Results: Serology results were as follows: All samples were HBsAg positive, Anti-HBs negative, anti-HBc positive and anti-HBe negative. Sample B1121 and sample 6 were HBeAg positive while samples B452 and 5 were HBeAg negative. A total of 12 PCR products were sequenced (4 study samples and 8 clones [2 clones each sample]). In total, 7 HBV full length genome sequences were deduced from this study, with 3 sequences belonging to genotype A, 2 to genotype C and 2 to genotype D.

3 HBV genotypes were detected from this study; genotype A, C and D with subgenotype A2, C1 and D1 respectively. Mutations were observed throughout the genome. In the pre-S/S open reading frame (ORF), the most significant findings were the detection of mutations within the "a" determinant site and major hydrophilic region (MHR). These mutations included Y161F,E164G observed in sample B1121 and B1121C1 belonging to subtype A1; 2 amino acid insertion at aa 161-162 in sample 5 belonging to subtype C1. Drug resistance associated mutations were identified in the polymerase gene, these included M204T and L217R which are associated with adefovir resistance, M204T also resulted in a change from tryptophan (W) to arginine (R) at aa 196 on the overlapping surface gene on sample B452 C1. Basal core promoter (BCP) and pre core/core mutations were detected in study isolates; specifically the BCP double mutation (1762/1764) was seen in 8 isolates which belonged to subtype C1 (5) and D1 (3) and the pre-core stop codon mutations (G1896A) in 4 isolates. (2 belonging to subtype C1 and the other 2 to D1). Other changes observed included a 48 nucleotides deletion in the pre-core gene, 6 nucleotides insertion in the HBx gene of all subtype D1 isolates and a 3 nucleotides deletion in subtype C1 clone.
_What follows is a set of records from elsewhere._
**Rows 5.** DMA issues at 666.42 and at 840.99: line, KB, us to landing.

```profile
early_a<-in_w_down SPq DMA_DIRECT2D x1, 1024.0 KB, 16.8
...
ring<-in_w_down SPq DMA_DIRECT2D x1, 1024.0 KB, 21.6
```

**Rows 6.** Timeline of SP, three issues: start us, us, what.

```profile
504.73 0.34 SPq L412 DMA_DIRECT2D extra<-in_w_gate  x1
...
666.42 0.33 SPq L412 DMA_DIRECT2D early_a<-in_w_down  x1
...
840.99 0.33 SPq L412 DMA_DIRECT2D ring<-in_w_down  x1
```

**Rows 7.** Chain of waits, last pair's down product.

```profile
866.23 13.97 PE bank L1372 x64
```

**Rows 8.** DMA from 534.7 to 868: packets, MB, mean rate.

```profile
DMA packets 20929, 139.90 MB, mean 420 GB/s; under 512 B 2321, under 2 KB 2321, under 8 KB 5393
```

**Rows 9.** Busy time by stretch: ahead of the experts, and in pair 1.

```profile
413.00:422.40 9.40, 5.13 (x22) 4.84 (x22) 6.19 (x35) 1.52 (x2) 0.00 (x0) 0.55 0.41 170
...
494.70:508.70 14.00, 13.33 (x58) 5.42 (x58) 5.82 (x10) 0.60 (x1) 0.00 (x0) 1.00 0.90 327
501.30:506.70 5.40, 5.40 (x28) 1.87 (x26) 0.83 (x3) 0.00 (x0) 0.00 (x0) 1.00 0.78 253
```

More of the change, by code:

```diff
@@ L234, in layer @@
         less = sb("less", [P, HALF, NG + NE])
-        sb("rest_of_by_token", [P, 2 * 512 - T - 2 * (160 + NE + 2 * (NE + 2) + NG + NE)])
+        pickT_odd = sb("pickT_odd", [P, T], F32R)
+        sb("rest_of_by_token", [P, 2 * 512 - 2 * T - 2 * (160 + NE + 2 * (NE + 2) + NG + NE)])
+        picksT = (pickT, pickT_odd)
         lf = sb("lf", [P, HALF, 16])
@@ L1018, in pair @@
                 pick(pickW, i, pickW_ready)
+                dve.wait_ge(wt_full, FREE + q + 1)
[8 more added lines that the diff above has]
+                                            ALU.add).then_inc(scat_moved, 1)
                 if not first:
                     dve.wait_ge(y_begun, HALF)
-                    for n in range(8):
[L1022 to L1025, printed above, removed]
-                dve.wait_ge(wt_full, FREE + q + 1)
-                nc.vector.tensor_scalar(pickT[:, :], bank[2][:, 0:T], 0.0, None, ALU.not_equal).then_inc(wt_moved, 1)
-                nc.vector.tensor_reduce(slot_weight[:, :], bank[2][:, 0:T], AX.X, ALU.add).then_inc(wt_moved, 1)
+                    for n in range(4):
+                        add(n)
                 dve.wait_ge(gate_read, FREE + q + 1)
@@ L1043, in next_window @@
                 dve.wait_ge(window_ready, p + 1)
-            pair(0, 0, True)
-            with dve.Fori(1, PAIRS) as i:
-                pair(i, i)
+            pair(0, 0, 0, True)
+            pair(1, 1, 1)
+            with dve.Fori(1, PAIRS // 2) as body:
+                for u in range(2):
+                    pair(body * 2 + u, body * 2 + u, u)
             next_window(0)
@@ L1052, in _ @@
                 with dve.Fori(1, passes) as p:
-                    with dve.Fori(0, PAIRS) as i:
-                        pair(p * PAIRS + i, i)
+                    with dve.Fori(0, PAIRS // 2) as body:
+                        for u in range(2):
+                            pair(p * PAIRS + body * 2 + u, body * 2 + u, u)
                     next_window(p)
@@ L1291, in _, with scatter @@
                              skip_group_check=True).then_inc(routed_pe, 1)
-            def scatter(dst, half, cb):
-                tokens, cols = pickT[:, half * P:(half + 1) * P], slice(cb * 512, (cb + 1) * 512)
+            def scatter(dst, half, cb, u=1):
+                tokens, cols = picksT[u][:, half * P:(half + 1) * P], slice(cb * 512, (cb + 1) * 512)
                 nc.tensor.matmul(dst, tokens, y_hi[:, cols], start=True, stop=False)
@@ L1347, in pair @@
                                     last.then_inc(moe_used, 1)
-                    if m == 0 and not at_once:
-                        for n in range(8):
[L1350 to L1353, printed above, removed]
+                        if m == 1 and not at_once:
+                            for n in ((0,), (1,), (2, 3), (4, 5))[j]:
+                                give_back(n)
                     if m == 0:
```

Conclusion: This study successfully optimised a PCR-based technology for the amplification and characterisation of HBV full length genome. 3 HBV genotypes were detected with subtypes A2, C1 and D1. However, the detected subtypes are rarely detected in South Africa. The detection of subtype A2 may confirm its Southern African origin. Drug resistance associated mutations were observed in this study. These included the adefovir resistance mutation which the current study confirmed it is a naturally occurring mutation as it was detected in adefovir therapy na'ive patient. The BCP and pre-core/core mutations were detected in genotype C and D isolates; however, their association with serological profile and clinical outcomes could not be deduced. Unique or novel mutations were seen in the study isolates, these included 48 nucleotides deletion in the pre core gene, 3 amino acids insertion in the RNase H and 8 amino acids deletion in the RT domain of polymerase gene. To our knowledge, these mutations have not been identified or reported in the literature. The detection of 6 nucleotide insertion in the HBx gene was reported for the first time in South African isolates. Further analysis is required to ascertain the biological significance of the unique mutations detected in this study.